[Aim of the exercise] Each line of the data below from the one holding "- The first" to the one holding "- Each of ScalarE's", inclusive, is to be reproduced exactly; no other line belongs in the answer.

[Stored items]
______________________________

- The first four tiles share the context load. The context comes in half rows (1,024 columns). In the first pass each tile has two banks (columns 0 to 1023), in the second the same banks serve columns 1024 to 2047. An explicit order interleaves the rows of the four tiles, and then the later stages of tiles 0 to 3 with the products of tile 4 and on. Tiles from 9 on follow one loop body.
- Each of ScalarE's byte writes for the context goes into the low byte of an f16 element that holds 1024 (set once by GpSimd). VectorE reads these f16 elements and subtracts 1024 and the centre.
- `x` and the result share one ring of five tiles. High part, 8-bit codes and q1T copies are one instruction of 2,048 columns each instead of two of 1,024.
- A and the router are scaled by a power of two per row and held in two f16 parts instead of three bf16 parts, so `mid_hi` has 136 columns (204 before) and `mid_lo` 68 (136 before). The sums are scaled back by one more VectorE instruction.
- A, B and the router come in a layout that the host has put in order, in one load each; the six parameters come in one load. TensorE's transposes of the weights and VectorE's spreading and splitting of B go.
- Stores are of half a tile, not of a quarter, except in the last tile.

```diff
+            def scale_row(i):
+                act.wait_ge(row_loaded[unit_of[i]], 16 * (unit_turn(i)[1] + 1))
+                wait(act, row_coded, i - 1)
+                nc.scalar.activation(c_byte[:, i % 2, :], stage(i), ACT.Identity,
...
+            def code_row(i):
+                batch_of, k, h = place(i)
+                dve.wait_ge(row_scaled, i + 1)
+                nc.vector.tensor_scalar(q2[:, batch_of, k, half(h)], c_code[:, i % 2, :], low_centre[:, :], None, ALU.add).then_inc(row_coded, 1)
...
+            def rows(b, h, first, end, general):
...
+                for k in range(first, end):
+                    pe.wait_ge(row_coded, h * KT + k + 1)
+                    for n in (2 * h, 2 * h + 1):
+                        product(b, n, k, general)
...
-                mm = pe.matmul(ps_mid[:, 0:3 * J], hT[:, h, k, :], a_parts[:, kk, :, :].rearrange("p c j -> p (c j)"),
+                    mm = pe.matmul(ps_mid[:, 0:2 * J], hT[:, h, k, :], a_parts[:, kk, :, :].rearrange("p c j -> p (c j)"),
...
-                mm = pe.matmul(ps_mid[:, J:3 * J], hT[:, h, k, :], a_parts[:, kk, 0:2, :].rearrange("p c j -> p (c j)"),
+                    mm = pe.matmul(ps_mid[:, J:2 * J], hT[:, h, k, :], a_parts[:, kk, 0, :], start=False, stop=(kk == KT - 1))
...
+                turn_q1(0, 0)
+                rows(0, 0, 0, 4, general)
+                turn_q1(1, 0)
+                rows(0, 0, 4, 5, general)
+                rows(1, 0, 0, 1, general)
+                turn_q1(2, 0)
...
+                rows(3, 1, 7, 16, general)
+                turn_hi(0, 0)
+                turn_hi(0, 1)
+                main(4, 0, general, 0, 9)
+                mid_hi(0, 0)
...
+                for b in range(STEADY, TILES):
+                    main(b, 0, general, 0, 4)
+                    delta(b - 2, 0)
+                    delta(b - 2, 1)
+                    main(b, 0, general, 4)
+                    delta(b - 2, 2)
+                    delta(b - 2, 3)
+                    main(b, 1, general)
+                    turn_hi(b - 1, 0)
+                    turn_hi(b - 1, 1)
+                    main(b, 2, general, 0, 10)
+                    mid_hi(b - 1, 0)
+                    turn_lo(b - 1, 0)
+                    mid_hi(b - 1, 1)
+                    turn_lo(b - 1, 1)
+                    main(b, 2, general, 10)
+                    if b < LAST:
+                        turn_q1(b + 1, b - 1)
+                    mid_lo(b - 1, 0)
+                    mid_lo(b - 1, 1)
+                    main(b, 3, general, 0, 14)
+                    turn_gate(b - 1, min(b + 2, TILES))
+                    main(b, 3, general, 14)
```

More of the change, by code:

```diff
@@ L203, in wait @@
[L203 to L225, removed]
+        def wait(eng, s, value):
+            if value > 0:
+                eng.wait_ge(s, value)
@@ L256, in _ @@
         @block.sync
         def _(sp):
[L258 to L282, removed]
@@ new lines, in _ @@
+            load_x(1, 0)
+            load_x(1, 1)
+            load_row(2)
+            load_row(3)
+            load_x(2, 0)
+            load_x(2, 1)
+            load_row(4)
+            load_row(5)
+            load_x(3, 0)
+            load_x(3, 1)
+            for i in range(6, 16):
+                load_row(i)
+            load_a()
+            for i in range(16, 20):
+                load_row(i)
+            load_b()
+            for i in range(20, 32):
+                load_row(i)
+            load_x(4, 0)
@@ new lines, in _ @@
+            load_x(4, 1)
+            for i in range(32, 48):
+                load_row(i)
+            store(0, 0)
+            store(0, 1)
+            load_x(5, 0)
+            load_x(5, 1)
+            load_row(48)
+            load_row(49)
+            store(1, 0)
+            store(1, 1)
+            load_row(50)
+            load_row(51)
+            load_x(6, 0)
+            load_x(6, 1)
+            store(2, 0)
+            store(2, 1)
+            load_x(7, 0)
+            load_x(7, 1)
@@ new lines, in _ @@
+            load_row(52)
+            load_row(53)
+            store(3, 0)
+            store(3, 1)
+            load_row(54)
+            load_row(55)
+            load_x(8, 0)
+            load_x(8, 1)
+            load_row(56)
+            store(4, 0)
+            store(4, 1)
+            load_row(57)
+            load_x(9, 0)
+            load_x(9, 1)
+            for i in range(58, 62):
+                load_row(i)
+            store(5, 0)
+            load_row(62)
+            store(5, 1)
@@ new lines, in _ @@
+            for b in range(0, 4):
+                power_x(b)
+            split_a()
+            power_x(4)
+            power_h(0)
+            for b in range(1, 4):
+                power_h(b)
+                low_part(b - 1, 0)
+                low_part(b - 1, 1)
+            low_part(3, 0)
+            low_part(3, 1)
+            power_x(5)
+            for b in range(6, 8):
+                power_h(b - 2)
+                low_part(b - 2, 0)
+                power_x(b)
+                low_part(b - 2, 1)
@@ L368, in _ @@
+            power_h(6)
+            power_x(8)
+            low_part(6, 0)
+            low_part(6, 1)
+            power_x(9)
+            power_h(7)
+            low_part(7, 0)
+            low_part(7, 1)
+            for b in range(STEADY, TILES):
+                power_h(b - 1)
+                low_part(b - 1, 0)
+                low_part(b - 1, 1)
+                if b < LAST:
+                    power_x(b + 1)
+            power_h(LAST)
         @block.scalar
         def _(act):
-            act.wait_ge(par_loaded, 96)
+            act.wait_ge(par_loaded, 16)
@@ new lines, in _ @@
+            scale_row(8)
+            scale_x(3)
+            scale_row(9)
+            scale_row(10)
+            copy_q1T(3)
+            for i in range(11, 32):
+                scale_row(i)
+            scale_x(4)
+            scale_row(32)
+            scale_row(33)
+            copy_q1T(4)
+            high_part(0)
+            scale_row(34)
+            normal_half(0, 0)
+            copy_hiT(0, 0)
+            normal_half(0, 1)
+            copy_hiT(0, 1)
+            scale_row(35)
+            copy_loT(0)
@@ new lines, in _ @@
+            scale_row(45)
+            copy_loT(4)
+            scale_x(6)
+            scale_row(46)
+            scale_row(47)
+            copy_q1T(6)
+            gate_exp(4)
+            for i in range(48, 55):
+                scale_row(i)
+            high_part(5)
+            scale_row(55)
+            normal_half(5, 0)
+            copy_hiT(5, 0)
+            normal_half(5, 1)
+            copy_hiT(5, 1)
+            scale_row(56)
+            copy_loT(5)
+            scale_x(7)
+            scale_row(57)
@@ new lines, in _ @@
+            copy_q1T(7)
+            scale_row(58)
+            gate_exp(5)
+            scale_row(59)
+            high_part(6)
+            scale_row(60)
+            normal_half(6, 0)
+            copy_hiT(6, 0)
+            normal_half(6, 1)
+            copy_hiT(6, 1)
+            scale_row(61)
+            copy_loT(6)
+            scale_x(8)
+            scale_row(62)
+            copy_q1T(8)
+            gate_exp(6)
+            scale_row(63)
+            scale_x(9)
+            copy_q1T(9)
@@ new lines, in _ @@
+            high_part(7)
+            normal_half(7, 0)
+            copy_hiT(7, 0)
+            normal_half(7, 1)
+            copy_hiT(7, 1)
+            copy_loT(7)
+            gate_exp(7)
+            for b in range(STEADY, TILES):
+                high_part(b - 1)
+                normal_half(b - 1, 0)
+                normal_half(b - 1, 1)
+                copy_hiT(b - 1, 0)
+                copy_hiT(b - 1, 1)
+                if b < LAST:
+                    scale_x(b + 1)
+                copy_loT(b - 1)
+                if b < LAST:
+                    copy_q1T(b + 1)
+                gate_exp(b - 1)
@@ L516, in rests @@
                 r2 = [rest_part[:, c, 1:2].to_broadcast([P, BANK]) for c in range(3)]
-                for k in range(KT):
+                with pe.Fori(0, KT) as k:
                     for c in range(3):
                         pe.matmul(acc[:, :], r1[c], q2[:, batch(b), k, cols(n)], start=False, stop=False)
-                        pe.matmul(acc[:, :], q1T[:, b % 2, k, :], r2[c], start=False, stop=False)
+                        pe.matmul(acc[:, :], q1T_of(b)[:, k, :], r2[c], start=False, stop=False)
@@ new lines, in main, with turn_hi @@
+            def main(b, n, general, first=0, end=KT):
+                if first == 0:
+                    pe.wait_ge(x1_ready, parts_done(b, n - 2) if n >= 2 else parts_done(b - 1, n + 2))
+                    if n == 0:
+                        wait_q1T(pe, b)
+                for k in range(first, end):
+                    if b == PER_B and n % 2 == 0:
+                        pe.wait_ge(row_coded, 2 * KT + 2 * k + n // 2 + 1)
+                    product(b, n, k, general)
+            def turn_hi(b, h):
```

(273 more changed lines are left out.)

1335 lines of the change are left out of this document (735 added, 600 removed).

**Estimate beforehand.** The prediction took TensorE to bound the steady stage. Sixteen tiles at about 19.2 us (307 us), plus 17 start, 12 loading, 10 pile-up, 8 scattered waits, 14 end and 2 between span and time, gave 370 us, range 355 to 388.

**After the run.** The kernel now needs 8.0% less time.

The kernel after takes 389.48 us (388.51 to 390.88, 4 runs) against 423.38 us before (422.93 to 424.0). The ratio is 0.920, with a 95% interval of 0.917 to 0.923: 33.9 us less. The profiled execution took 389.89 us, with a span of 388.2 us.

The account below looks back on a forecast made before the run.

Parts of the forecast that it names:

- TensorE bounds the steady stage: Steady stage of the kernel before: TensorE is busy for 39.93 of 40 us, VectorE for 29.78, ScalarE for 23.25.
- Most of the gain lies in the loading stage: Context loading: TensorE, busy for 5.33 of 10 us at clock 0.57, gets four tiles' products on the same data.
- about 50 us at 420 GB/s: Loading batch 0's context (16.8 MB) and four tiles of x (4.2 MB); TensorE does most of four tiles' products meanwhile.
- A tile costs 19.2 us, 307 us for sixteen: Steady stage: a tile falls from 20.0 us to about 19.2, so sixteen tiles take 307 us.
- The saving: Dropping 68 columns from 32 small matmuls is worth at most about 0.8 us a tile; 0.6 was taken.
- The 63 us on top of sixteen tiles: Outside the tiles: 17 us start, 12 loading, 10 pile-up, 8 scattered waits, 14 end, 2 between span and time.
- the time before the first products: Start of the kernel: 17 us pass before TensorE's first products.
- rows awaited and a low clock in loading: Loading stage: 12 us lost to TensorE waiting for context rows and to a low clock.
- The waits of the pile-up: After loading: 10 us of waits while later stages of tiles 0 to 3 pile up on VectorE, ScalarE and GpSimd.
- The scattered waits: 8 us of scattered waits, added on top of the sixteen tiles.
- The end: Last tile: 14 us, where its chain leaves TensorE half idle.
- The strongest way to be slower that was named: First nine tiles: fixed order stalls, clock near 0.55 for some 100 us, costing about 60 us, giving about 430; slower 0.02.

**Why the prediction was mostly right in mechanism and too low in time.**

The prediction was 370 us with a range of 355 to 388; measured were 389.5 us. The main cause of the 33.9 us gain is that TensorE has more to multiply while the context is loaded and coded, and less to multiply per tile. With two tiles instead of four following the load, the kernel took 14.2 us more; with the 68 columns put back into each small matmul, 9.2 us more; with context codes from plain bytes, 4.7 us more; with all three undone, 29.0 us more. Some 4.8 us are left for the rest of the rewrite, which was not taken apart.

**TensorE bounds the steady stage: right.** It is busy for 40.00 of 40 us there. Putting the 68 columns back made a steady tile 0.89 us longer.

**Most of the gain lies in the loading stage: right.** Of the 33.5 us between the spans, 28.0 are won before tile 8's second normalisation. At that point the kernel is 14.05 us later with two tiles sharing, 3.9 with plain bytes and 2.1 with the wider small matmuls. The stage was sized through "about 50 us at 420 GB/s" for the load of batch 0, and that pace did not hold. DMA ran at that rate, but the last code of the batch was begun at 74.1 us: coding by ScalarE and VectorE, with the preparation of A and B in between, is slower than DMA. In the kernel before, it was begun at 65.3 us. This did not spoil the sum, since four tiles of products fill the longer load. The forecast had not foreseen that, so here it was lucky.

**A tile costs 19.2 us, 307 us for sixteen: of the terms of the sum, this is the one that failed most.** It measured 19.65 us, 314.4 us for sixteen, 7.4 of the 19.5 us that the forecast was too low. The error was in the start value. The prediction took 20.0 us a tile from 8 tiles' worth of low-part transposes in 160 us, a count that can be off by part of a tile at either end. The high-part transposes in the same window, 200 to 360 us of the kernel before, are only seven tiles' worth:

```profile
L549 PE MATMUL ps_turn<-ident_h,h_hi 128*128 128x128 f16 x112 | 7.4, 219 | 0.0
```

______________________________

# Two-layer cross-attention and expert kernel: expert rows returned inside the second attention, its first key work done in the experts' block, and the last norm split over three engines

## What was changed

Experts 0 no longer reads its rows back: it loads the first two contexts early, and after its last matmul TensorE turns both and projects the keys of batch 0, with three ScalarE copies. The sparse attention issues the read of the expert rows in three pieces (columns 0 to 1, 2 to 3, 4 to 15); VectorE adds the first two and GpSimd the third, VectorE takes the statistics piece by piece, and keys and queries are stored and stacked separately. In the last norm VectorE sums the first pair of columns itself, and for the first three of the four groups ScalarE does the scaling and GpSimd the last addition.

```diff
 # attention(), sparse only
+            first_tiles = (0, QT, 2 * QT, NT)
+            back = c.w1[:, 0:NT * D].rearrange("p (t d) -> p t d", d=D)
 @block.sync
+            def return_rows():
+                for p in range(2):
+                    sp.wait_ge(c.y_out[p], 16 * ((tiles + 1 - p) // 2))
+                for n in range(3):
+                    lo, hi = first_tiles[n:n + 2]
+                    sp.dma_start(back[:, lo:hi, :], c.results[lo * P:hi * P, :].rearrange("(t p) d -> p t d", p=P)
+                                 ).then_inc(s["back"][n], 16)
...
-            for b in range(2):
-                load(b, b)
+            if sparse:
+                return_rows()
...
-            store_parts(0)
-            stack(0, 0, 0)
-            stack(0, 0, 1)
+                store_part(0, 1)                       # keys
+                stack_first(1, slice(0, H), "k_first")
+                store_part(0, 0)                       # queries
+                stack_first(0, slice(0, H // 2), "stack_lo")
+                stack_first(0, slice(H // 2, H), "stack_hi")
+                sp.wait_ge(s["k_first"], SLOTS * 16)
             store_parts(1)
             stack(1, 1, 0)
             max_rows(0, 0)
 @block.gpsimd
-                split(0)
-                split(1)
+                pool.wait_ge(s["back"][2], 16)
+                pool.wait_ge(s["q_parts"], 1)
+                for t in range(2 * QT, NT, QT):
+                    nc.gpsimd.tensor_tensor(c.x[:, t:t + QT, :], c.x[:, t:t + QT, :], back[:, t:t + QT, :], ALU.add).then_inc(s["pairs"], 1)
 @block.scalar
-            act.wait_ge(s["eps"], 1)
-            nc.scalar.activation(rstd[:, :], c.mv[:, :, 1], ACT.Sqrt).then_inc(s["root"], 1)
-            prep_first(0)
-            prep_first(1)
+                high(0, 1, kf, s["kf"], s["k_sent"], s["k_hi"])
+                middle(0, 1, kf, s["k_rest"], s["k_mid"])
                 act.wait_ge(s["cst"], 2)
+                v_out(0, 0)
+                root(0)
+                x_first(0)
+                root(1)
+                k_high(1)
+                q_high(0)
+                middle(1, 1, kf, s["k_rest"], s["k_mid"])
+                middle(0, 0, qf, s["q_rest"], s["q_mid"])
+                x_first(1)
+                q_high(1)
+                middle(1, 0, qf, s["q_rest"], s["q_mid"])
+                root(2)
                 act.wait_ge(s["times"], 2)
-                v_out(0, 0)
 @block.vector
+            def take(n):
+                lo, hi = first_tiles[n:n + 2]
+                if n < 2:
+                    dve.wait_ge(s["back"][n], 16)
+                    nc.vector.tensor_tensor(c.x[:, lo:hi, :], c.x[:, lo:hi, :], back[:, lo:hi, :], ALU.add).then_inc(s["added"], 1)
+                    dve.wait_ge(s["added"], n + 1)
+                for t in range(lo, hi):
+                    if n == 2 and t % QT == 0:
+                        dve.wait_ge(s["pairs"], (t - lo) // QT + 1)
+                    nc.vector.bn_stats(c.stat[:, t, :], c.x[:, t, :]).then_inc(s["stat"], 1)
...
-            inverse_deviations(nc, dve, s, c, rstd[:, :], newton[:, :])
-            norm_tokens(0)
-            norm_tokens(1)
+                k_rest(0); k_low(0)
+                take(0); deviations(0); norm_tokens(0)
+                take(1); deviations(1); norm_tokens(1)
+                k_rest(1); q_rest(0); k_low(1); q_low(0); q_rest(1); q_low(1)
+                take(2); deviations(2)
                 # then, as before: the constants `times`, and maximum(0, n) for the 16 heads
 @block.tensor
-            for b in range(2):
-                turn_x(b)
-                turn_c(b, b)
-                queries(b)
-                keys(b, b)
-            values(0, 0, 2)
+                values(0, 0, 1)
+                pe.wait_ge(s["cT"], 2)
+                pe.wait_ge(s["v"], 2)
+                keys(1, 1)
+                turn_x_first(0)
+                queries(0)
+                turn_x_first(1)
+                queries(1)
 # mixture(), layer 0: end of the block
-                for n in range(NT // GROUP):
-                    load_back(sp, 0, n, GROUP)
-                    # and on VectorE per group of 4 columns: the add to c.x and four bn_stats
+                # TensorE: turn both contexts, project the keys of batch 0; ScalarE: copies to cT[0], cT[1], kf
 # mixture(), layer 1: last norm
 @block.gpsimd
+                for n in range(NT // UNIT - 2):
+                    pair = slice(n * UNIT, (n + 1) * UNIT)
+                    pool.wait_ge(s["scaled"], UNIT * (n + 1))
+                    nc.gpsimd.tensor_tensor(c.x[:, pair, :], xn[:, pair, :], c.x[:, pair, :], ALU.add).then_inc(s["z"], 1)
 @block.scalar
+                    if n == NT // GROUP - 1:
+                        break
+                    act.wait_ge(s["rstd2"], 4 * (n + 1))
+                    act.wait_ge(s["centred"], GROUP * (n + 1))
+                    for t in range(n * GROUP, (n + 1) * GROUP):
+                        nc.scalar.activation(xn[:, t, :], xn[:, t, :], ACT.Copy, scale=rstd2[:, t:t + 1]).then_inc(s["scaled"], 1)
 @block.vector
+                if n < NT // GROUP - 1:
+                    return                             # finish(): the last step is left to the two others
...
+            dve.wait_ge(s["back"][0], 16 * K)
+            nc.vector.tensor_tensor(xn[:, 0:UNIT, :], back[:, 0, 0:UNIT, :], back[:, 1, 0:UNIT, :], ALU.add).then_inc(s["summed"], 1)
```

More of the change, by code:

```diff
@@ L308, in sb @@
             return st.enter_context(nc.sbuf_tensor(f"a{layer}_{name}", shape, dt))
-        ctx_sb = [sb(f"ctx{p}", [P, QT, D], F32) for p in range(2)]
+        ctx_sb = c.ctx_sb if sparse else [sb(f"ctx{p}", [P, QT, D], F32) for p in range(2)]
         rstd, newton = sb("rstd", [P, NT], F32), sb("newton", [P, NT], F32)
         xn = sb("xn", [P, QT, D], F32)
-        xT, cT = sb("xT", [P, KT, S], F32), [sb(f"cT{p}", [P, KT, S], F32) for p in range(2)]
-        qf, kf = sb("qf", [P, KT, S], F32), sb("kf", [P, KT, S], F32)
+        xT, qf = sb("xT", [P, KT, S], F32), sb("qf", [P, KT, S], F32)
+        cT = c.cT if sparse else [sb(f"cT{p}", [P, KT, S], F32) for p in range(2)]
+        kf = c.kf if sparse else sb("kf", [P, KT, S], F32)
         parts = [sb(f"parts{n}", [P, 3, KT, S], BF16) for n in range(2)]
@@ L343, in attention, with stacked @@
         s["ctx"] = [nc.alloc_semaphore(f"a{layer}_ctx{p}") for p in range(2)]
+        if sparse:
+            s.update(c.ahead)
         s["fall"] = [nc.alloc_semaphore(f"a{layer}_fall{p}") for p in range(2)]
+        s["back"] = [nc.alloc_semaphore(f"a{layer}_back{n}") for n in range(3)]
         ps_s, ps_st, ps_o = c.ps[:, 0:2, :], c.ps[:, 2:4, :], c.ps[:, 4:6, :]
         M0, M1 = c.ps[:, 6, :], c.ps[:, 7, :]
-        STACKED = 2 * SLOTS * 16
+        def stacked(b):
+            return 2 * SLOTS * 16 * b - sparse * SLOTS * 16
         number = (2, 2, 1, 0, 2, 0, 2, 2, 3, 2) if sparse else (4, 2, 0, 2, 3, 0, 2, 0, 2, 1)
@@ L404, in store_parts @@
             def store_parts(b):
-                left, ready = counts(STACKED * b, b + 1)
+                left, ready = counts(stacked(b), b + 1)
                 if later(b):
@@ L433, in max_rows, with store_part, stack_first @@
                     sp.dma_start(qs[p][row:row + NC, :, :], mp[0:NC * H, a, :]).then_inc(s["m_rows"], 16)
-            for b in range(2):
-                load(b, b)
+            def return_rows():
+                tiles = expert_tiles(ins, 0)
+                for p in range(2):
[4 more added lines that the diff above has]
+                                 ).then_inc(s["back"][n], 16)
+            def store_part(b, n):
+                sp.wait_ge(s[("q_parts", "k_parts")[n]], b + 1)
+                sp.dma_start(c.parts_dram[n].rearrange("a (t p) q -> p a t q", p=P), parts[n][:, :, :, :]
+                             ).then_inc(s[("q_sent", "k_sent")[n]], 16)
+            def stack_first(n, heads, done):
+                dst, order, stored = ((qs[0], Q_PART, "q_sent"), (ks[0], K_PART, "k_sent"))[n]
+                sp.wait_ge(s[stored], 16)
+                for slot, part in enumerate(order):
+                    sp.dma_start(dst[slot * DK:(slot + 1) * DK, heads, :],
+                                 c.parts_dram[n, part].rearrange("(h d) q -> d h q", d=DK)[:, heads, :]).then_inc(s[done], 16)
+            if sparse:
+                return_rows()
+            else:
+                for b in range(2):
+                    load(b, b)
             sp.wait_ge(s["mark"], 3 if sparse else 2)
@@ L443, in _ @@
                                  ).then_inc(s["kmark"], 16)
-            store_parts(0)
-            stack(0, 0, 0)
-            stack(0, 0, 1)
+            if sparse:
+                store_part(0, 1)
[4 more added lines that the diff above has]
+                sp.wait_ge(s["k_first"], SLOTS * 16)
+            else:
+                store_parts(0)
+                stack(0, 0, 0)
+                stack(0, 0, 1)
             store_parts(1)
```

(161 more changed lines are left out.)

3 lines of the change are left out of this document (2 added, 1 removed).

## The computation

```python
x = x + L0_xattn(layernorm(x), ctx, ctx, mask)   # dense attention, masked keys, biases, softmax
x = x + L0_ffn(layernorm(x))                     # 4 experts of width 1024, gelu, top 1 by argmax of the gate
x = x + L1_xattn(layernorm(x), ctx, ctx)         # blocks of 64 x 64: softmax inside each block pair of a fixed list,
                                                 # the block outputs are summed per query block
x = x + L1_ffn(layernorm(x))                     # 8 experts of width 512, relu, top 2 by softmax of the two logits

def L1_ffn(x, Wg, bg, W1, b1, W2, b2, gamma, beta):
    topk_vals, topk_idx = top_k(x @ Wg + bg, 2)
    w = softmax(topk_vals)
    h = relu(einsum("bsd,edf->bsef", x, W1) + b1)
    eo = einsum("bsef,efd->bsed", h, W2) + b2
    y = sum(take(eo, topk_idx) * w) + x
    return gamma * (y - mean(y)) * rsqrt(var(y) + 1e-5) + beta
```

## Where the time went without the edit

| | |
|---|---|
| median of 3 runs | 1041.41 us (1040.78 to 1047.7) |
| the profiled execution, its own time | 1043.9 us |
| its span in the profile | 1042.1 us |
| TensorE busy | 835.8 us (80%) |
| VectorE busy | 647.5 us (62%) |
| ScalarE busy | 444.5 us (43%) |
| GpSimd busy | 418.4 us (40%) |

______________________________

[Exercise solution]
- The first four tiles share the context load. The context comes in half rows (1,024 columns). In the first pass each tile has two banks (columns 0 to 1023), in the second the same banks serve columns 1024 to 2047. An explicit order interleaves the rows of the four tiles, and then the later stages of tiles 0 to 3 with the products of tile 4 and on. Tiles from 9 on follow one loop body.
- Each of ScalarE's byte writes for the context goes into the low byte of an f16 element that holds 1024 (set once by GpSimd). VectorE reads these f16 elements and subtracts 1024 and the centre.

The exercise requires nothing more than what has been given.